昨日はサントリーホールで久しぶりにクラシックを聴きに行った。長男が社長からチケットを貰ったから来いというのであるが、母の日?おい、貰ったチケットで母の日か?まぁ良いか。コンサートに罪はない。
「1969年、文化放送とフジテレビが、自社で運営していた日本フィルハーモニー交響楽団の解散を通告した。その際に楽員の3分の2は日本フィルに残り日フィル争議を起こしたが、退団した楽員と小澤征爾・山本直純らは新たに自主運営のオーケストラを1972年に設立した。これが新日本フィルハーモニー交響楽団である」 ウィキペディアより。
文化放送とフジ、この連中が楽団を運営していたとは噴飯者であるが、その分裂直後の新日本フィルの演奏会が福島市で行われた。その頃私は福島の高校に勤務していたので聴きに行った。ブラームスの交響曲1番だった。新生のオーケストラの息吹は迫力があった。
もう40年も前の話である。6畳一間に流し付のオンボロアパートの2階で鍵をかける気も起きない暮らしだった。定時制の生徒や予備校生、同僚やらみな出入り勝手の部屋。窓から首をだして別棟に住んでるお姐さんとよく挨拶を交わしていた。
この年増のお姐さん、肩脱ぎで化粧していたり夏など下着だけで居たり、なかなか妖艶であったが、おおらかであった。こちらも気にせず似たようなものだった。朝から夜中まで私が居るときは生徒らが来てたので、結構五月蠅かったはずだが、苦情は皆無だった。おおらかなのは何よりである。
「巴琴さん!電話来てるわよ!」なんて窓から大声で教えてくれたりした。別棟の玄関に電話機があった。主人夫婦が取り次いでくれるのだった。。
そんな電話は大概学校の教頭からの呼び出しであった。
「巴琴君、勤務時間過ぎてんだけどね」
当時は定時制は午後4時半からの勤務でよかった。今はバカ面して1時開始である。オメデタイ。ナンマンダブ。
この教頭、チワワのような顔でちんちくりん。怒っていたらしいが私は気づかない。職員室の自分の席に座ってると先輩が、「おい、教頭が怒ってるぞ、謝って」と笑いながら耳打ちしてくれて初めて気づく有様であった。

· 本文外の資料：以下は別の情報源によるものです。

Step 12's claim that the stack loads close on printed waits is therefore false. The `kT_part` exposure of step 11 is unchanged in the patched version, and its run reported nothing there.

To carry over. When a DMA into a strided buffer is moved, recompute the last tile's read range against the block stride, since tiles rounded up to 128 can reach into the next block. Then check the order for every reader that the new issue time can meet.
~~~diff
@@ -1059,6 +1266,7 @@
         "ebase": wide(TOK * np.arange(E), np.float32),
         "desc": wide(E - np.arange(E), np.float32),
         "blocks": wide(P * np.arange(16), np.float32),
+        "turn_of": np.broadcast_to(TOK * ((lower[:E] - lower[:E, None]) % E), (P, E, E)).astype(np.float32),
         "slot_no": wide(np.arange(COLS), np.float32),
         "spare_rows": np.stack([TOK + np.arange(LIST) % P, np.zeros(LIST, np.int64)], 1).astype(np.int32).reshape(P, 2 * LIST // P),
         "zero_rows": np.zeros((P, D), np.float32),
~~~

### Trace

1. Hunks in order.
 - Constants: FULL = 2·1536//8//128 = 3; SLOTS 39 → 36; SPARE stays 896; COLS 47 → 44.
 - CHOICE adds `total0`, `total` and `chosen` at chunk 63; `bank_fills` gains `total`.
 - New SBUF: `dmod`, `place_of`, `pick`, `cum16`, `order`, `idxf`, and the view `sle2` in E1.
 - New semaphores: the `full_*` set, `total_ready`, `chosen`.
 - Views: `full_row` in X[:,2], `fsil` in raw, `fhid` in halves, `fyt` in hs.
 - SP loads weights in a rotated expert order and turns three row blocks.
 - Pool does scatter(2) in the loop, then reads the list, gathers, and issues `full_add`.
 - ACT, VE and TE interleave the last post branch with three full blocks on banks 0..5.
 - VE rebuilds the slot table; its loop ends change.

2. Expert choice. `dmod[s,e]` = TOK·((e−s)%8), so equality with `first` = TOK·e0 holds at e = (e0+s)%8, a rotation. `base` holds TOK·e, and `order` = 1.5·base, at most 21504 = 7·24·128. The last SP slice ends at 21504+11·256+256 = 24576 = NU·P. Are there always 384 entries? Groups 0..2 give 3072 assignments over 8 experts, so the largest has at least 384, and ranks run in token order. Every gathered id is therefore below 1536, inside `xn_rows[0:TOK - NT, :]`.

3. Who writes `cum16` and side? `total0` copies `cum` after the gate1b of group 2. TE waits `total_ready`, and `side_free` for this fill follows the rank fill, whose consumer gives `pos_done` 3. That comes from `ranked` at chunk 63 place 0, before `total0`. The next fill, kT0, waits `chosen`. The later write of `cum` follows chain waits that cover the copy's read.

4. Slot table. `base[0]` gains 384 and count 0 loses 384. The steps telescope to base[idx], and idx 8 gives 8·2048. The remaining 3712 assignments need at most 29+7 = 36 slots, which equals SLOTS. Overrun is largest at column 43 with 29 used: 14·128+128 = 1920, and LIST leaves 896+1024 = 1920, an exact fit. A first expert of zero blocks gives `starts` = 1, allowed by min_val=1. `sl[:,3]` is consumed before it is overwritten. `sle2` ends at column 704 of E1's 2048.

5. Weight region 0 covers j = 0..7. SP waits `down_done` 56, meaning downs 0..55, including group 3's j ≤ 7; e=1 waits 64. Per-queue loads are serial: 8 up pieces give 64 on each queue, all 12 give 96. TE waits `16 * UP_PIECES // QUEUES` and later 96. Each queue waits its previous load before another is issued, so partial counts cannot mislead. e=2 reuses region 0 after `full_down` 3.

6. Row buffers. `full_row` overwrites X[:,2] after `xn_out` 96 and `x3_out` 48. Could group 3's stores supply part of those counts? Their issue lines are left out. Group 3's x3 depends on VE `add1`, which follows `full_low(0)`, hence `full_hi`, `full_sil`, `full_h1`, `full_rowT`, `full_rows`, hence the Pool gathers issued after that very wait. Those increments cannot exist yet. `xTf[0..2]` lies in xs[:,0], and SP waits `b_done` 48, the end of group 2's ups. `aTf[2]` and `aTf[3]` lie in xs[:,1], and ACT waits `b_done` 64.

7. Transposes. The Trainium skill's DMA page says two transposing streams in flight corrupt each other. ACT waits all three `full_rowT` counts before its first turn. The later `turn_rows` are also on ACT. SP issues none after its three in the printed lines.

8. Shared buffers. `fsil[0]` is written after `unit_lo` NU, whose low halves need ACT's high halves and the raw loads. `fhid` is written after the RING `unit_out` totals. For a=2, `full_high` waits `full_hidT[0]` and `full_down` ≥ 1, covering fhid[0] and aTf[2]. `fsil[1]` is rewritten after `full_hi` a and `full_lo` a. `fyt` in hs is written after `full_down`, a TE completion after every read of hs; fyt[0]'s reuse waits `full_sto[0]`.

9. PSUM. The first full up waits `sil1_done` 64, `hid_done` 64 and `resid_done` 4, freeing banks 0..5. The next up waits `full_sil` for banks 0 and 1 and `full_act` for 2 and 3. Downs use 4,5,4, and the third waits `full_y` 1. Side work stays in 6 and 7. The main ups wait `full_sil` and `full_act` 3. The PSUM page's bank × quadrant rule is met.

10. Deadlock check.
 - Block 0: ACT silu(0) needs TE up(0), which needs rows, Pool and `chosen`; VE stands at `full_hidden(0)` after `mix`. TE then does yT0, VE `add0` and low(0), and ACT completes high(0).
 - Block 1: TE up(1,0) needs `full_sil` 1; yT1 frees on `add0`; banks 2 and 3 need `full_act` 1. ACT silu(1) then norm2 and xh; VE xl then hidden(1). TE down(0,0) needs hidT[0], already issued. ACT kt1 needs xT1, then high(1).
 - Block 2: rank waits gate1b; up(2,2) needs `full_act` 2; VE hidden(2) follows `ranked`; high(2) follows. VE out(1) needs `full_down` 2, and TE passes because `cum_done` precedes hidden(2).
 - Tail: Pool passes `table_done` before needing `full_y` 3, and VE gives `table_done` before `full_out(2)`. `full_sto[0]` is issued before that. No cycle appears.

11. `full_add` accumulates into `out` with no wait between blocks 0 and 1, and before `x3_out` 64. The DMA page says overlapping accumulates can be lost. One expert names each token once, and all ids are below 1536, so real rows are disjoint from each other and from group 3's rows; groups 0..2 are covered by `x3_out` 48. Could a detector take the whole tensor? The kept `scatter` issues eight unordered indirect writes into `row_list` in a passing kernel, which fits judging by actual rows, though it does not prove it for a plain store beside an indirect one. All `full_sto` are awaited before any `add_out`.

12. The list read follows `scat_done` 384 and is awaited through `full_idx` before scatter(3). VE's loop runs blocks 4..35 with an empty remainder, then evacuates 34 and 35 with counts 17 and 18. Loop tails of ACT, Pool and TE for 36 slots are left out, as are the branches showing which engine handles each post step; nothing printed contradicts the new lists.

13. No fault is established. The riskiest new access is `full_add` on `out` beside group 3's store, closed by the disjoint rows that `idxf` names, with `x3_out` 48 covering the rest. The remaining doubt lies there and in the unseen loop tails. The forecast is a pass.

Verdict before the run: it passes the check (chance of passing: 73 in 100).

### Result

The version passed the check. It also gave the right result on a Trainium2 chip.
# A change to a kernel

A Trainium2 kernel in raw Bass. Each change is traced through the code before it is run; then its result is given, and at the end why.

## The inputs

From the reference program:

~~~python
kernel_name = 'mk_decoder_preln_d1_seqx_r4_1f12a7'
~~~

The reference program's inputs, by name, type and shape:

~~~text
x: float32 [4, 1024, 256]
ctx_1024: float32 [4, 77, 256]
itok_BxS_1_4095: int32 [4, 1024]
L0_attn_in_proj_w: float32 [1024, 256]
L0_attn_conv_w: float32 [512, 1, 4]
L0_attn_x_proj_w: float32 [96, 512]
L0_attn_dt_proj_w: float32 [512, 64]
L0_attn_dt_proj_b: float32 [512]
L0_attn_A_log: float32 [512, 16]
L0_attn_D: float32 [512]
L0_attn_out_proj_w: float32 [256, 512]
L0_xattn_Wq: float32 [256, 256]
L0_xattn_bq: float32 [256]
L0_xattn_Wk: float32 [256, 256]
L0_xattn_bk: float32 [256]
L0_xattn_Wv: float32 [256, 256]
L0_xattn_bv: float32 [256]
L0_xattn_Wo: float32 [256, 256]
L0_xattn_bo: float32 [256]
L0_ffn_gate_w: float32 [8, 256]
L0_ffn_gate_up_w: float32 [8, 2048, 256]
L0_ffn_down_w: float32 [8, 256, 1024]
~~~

謝りに行くと背の低い教頭は胸をそびやかして「うむ!」と頷いたものだった。
まことにおおらかな時代であった。
おおらかというのも程度がある。
僻地校勤務で夜這いされた女子の新任の教員がいたと聞いた事もある。
夜中、彼女の2階の部屋に梯子をかけて登ってきたのだとか。彼女の絶叫で賊は転げ落ちて逃げたが、彼女はすぐ退職届を出したらしい。
2階の部屋で生徒らとこんな話でゲラゲラ笑いこけていた。
また脱線した。
40年の風雪に耐えた新日本フィルの演奏は素晴らしかった。
久しぶりのせいもあるが、音を以前より感じやすくなったからか、それぞれの音色の繊細を極めた美しさに聴き惚れた90分だった。ドビュッシーの描写がよく分かった。
「夜想曲という概念が印象や戯れといったかたちで呼び覚まし得る全てが重要だ」とドビュッシーが述べたらしいが、雲や風、大気の揺らぎが心地よく染み渡る。
「聖セバスティアンの殉教」交響的断章は初めて聞く。絶妙のハーモニー。「聖人は男女から愛され、間に立つ者として象徴されている。三島由紀夫は「霊験劇」の訳語をとった……」
つまり、現代的な社会テーマである同性愛を含む。
「これはだから、帰属を拒む超克者たちの越境の冒険でもあった」
生と死のはざまに聖人がいる。その殉教を描く。
終曲の後、聴衆は息を止めたまま、数秒の沈黙の後に拍手を浴びせた。
この曲も初めてであったが、フランク 交響曲ニ短調は圧巻のフィナーレを迎える。聴き終わって己の中に力が充足してくる感動はなかなか得られるものではない。万雷の拍手に終わった。
指揮者は歩くのも危なっかしい84歳であった。緩やかな曲想のときは手すりに腰を預けていたが、激情の表現では全身のエネルギーをぶつけていた。今回のコンサートの見事な成功は彼の気迫によるものだろう。演奏者の中には感極まった表情が多々見られた。
夕食は長男の奢りで鰻屋に行った。
さすがに人から貰ったチケットだけで済ませるのは心苦しいであろう(^^)v
と思いきや、この長男、昨年末に離婚していたのだが、今度再婚するという話を出してきた。ヤレヤレ。